On observe là néanmoins une nouvelle acception de la mode sur nos écrans. Alors qu’ils servaient à appuyer la narration et peaufiner les traits de caractère des personnages, les vêtements se transforment en instruments commerciaux. Le cinéma se fait alors scène d’exposition des dernières créations des grands couturiers et un laboratoire où expérimenter les nouvelles tendances. Une de ces expérimentations serait le travail de Jean Paul Gaultier dans le film futuristique de Luc Besson, Le Cinquième Élément (2001). Mixant les genres et les époques dans son approche artistique, le créateur français innove et conçoit pour l’occasion un style avant-gardiste, atypique et prodigieux. Volant presque la vedette aux acteurs, l’esthétisme artistique des vêtements dans certains films se transforme en but ultime. On se rappelle de l’anecdote de 1931 quand Sam Goldwyn proposa à Coco Chanel un million de dollars afin qu’elle travaille pour MGM. Le but du mogul était d’associer sa maison de production à un grand designer. Depuis, tout comme le duo Givenchy-Hepburn, un bon nombre de designers se sont associés à de grandes productions cinématographiques. Pour ne citer qu’eux, on a Giorgio Armani pour le film American Gigolo en 1980 ou Batman, the Dark Knight (2008) et The Dark Knight Rises (2012) ; Ralph Lauren pour Gatsby le Magnifique de 1974 et Annie Hall (1977) ; Nino Cerrutti pour Pretty Woman ; Armani et Chanel pour Trop belle pour toi (1989) ; et quant à la franchise James Bond dont le héros est toujours tiré à quatre épingles, on peut évoquer Tom Ford pour Quantum of Solace (2008) et Skyfall (2012), Armani pour Casino Royale (2006) et Brioni pour tous les 007 où Pierce Brosnan a joué.

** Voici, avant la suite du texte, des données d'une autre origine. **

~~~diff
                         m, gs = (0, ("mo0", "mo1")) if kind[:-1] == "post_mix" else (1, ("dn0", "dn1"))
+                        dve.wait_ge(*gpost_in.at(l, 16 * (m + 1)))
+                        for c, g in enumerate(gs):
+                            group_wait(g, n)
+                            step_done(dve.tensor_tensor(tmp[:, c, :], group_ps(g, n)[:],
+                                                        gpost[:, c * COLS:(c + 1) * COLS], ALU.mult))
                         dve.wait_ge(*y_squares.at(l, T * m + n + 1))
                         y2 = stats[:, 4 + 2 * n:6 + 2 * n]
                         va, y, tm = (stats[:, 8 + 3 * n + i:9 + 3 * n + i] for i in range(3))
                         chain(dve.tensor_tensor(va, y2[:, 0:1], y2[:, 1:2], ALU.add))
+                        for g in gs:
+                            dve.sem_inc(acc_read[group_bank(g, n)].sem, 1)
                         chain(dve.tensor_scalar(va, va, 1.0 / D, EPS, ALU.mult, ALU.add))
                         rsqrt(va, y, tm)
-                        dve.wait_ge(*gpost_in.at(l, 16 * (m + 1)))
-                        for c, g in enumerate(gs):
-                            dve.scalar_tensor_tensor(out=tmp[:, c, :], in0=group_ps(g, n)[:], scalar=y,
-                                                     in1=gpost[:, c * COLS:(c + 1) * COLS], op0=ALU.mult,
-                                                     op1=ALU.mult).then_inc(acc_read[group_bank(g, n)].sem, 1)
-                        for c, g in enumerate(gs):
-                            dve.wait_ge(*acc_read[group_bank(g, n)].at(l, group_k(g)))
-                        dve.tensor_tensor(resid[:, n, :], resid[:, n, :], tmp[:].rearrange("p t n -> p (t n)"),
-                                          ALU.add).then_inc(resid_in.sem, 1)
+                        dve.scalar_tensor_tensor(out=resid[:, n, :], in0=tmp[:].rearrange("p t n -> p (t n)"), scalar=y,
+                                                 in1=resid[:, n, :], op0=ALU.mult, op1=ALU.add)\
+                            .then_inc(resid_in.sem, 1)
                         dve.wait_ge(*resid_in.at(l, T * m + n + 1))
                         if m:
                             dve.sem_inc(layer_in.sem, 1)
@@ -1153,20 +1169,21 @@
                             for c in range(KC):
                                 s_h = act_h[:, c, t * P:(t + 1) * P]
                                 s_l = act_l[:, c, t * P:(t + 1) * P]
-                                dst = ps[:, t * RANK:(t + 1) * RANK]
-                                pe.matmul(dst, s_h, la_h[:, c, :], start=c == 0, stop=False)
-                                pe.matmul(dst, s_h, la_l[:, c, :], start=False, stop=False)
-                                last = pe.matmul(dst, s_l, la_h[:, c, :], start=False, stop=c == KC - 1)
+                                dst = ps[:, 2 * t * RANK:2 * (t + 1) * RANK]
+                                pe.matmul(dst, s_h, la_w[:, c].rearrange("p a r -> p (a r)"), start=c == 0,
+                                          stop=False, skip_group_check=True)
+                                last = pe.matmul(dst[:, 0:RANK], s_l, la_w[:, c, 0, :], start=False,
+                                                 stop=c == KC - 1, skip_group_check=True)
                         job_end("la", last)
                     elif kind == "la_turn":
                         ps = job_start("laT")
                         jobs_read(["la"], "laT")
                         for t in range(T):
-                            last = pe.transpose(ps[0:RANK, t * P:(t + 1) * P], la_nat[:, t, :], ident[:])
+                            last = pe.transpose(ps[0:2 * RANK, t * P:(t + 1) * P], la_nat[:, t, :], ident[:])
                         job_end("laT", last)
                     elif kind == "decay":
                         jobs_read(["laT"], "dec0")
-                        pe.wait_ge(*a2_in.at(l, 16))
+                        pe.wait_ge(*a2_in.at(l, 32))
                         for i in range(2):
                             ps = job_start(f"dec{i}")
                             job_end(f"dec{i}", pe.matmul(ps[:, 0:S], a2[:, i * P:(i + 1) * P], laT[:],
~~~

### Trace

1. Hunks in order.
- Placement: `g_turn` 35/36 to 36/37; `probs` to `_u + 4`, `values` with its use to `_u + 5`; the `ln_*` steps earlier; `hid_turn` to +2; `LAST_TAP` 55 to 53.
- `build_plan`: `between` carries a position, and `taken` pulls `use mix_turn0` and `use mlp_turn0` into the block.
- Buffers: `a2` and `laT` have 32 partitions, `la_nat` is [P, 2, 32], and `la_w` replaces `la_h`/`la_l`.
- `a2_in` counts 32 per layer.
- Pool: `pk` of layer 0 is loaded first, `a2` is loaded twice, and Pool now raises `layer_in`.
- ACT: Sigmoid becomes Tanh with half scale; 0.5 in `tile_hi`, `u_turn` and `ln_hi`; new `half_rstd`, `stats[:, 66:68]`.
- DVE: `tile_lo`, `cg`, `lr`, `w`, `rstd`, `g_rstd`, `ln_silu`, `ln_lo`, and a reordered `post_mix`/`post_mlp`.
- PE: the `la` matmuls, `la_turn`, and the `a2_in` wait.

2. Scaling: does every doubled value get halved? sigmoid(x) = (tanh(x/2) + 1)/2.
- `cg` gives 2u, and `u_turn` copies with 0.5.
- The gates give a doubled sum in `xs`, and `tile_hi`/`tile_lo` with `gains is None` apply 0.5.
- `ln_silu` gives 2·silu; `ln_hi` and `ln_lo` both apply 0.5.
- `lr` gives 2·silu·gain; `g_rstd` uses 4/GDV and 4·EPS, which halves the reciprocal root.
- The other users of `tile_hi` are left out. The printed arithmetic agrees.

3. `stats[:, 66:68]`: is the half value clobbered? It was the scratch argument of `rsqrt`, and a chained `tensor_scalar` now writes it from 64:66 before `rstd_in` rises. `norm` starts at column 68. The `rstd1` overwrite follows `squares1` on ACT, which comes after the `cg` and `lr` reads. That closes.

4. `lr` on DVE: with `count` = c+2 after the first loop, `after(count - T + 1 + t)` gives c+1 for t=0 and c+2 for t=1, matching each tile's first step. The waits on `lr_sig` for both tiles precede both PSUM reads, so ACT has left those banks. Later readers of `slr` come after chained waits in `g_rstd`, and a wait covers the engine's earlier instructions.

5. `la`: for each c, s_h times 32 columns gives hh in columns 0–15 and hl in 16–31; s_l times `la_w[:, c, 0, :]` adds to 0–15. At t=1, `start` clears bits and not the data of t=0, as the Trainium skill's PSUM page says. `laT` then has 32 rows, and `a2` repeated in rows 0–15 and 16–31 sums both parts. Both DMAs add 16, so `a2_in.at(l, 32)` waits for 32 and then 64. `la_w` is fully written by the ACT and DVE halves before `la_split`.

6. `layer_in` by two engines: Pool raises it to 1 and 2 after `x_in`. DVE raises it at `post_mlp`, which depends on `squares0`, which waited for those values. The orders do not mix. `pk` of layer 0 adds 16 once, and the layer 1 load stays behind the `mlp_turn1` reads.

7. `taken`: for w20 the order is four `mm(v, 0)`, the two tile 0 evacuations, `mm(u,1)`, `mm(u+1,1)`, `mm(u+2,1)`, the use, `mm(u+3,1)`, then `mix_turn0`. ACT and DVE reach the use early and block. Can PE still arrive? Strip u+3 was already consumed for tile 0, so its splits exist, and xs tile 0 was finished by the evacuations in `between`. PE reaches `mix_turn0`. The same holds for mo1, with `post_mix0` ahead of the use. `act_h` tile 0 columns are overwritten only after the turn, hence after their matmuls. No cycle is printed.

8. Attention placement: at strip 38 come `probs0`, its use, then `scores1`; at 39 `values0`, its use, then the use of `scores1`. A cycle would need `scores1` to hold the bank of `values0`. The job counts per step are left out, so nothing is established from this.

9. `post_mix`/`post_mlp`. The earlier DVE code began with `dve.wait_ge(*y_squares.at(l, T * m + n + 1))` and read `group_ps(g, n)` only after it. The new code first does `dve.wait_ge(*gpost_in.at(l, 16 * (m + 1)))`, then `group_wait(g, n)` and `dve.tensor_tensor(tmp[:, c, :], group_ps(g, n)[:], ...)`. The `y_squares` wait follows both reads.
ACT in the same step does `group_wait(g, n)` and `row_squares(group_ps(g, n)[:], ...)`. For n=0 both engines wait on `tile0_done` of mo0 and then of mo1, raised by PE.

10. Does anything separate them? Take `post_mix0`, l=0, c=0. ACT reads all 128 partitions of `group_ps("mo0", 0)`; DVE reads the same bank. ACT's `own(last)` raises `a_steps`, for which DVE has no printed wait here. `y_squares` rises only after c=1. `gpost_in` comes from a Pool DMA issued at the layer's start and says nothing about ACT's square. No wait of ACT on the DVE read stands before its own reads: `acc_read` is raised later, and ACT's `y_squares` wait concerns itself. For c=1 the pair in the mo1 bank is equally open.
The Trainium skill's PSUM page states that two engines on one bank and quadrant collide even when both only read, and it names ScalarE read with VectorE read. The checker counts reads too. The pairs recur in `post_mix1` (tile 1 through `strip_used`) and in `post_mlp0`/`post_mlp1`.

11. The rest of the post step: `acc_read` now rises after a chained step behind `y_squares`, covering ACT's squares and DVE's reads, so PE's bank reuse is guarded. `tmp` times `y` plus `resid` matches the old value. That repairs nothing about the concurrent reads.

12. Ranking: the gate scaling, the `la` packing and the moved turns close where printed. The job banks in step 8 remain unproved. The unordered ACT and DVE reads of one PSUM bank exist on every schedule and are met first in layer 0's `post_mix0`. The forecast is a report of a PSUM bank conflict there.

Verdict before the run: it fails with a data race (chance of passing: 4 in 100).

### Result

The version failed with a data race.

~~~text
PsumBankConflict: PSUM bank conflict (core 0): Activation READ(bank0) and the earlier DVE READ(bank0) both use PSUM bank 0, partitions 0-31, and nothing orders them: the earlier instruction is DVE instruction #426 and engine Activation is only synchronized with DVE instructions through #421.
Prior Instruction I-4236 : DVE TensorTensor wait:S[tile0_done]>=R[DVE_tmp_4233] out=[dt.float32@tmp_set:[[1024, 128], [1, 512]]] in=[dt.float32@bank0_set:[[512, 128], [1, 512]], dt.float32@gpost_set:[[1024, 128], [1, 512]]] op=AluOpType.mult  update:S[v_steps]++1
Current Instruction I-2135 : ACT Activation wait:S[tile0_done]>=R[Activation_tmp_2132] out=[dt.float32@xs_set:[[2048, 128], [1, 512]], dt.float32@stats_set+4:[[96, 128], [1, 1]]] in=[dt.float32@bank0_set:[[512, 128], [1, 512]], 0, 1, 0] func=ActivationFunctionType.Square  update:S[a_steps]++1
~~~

Ainsi, alors qu’à l’aube du cinéma, les acteurs jouaient avec leurs propres vêtements, aujourd’hui les plus grands designers et les maisons de productions fonctionnent de pair. Une collaboration où tout le monde trouve son avantage : c’est peu cher puisque les couturiers prêtent gratuitement leurs créations et l’apparition dans les films de leurs œuvres, leur permet de se faire une publicité non négligeable. Véritable enjeu commercial, l’exploitation du « star system » par les grands noms de la mode a donc fait des acteurs et actrices des porte-vêtements. Cependant, ces derniers y trouvent aussi leur compte. De fait, à Hollywood, films et séries ont immortalisé des looks vestimentaires qui ont eu un impact sur l’opinion générale et développé la notion d’icônes de la mode et de sex symbol. Du côté des femmes, on peut citer Marilyn Monroe (Sept ans de réflexion – 1955, Certains l’aiment chaud – 1959), Audrey Hepburn, Sarah Jessica Parker (Sex & the City – de 1998 à 2004), Brigitte Bardot (Et Dieu… créa la femme – 1956); et chez les hommes on a les acteurs Marlon Brando (Un tramway nommé Désir – 1951, L’équipée Sauvage – 1953), James Dean (La fureur de Vivre, A l’est d’Eden – 1955), Alain Delon (Le Samouraï – 1967, La Piscine – 1969) ou Johnny Depp (21 Jump Street – de 1987 à 1990, Cry Baby – 1990), Jon Hamm (Mad Men – de 2007 à 2015).

Passés d’acteurs en icônes de la mode et sex symbol, les vedettes rentrent alors dans le jeu de la starification, facilité par le prestige de se vêtir avec ce que la mode fait de mieux, et s’imposent en influenceurs fashion.